Detroit student continues fight for right to literacy

Jamarria Hall used to take the city bus for 13 miles from his home on the west side of Detroit to Osborn High School on the east side. It was a long and tedious journey that took almost two hours. During this time, he would reflect on the state of his hometown while passing through dilapidated houses and closed buildings.

Hall describes his experience at Osborn High School, one of Detroit’s lowest-performing schools, as a “waste of time.” The school had poor conditions, unqualified teachers, and a lack of textbooks. He remembers seeing rodents in the classrooms and having to teach the class himself when teachers were absent.

At the age of 16, Hall became the lead student plaintiff in a class action lawsuit against the state of Michigan, known as Gary B. v. Snyder. The lawsuit claimed that the state had failed to provide Detroit students with a basic reading education. The lawsuit resulted in a settlement in 2020, which included $94 million in state funds for the Detroit Public Schools Community District to support literacy interventions.

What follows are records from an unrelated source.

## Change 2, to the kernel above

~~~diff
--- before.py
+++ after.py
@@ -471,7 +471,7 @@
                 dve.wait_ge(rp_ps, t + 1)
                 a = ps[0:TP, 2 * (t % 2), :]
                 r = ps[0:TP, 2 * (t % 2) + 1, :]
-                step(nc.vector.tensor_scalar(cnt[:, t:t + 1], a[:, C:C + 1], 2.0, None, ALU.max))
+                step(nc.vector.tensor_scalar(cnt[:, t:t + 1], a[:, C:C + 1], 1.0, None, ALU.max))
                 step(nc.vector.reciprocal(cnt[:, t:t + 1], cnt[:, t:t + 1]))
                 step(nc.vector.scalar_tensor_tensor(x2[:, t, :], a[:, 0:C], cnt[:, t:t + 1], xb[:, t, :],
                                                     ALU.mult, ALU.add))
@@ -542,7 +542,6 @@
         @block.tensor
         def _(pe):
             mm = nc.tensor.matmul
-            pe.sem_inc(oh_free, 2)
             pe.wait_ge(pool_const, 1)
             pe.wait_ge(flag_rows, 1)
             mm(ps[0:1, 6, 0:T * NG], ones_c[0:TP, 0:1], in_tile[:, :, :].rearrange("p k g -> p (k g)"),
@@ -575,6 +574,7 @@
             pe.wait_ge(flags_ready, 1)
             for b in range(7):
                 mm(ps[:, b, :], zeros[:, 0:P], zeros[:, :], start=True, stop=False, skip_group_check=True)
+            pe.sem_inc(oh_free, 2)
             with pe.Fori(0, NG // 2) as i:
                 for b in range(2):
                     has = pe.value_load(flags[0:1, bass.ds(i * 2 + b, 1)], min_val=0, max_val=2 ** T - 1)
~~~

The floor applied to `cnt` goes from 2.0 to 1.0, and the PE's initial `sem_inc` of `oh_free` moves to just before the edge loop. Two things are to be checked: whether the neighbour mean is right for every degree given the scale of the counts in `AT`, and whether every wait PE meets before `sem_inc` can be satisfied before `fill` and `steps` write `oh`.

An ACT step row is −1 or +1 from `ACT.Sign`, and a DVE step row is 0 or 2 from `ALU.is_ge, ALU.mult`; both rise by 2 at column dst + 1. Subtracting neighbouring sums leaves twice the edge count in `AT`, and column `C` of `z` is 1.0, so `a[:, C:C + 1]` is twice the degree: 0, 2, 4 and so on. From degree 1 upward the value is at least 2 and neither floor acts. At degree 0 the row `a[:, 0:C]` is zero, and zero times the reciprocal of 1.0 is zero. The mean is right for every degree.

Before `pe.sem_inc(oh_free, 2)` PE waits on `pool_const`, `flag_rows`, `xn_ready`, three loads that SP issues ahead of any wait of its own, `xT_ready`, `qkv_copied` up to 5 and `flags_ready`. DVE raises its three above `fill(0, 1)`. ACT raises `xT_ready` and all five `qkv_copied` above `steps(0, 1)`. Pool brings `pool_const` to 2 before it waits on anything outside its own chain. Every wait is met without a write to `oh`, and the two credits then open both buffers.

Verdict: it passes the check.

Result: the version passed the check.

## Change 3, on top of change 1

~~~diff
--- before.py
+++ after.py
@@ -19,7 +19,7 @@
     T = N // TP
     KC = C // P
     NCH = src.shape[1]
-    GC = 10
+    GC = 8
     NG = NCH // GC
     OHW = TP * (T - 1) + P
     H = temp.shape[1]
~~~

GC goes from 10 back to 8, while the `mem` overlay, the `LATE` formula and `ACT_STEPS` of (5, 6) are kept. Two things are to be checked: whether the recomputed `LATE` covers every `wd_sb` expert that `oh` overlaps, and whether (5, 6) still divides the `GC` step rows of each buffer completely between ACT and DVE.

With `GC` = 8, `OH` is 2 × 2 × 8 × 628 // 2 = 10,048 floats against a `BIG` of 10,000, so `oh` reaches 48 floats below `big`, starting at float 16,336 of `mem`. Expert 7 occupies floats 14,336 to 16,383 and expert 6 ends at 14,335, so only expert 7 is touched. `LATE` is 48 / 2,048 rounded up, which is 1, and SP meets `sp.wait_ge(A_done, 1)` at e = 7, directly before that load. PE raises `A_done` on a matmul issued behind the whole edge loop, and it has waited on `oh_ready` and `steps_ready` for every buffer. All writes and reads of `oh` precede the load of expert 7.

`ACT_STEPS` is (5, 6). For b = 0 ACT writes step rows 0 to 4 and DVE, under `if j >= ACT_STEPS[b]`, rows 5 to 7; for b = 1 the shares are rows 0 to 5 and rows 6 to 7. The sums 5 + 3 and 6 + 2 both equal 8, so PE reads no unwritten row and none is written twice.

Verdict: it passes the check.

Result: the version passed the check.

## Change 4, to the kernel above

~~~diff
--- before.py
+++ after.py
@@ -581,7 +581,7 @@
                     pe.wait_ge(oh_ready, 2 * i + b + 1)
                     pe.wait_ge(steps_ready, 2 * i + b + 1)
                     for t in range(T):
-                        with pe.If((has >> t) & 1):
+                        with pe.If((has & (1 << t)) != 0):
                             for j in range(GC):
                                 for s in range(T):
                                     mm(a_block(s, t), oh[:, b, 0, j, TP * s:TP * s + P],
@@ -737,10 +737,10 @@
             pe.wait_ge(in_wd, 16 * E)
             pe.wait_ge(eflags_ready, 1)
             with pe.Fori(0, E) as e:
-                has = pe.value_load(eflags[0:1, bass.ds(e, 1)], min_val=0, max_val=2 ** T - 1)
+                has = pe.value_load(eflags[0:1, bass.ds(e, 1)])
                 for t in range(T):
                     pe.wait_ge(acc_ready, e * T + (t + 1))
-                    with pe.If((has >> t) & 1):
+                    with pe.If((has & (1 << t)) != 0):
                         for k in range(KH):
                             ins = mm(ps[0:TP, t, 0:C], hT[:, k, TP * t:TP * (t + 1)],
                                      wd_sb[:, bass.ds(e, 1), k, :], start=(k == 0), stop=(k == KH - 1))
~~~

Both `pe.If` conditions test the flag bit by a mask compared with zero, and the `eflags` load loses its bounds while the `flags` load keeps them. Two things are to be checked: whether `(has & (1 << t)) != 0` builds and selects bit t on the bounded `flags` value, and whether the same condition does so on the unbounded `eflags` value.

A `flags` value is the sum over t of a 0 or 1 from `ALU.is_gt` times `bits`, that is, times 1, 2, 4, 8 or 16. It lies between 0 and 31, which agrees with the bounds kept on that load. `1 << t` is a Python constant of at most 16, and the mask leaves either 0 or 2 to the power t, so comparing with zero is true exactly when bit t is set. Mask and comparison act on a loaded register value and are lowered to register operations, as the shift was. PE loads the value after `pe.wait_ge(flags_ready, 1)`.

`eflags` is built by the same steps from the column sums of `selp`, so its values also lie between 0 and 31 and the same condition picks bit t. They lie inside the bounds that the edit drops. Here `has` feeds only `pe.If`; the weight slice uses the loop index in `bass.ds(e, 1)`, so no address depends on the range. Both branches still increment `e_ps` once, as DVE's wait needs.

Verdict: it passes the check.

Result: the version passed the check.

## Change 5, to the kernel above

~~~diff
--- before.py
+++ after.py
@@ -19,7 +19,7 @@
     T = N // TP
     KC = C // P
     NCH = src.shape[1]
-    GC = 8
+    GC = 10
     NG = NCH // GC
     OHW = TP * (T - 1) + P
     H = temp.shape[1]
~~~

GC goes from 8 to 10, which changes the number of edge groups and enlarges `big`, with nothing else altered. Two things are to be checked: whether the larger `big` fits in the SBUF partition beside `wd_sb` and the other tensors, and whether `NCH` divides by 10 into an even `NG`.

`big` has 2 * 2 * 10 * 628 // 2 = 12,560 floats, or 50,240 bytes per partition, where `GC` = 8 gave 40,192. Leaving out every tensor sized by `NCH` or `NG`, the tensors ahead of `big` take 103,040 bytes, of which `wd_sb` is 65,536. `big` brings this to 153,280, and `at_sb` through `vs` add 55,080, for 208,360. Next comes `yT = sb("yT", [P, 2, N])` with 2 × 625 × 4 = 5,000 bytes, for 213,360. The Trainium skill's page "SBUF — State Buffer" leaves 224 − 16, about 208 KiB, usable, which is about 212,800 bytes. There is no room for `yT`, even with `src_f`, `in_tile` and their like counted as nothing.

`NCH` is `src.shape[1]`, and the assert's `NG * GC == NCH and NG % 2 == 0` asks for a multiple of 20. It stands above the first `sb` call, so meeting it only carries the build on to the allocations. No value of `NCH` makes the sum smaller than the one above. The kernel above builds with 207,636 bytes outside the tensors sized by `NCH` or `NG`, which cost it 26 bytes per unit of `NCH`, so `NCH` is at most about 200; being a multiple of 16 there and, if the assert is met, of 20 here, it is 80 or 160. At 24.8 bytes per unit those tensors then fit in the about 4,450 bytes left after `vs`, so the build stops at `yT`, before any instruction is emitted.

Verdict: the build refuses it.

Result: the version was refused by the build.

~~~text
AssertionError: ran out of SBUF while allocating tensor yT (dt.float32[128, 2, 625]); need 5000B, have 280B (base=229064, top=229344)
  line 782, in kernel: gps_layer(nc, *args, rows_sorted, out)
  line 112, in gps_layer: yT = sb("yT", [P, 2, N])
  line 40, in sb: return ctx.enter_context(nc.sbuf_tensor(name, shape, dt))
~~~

After years of delays, the settlement money is finally being allocated to the school aid budget and will be used to address the low reading scores among Detroit students. Two education task forces have been created to determine how the funds should be spent.

Despite his involvement in the lawsuit, Hall remains connected to the cause of improving education in Detroit. He is now a public speaker and social entrepreneur focusing on education activism. He believes that education needs to change and that students should have a say in how the settlement money is used.

Hall emphasizes the importance of providing students with a quality education and the impact it can have on their future. He believes that culturally relevant curriculums and engaging teaching methods can make a difference in improving reading proficiency.

Hall’s message to the next generation of student activists is that they already have the power to make a change. He encourages young people to be proactive and to use their knowledge and skills to make a positive impact on society.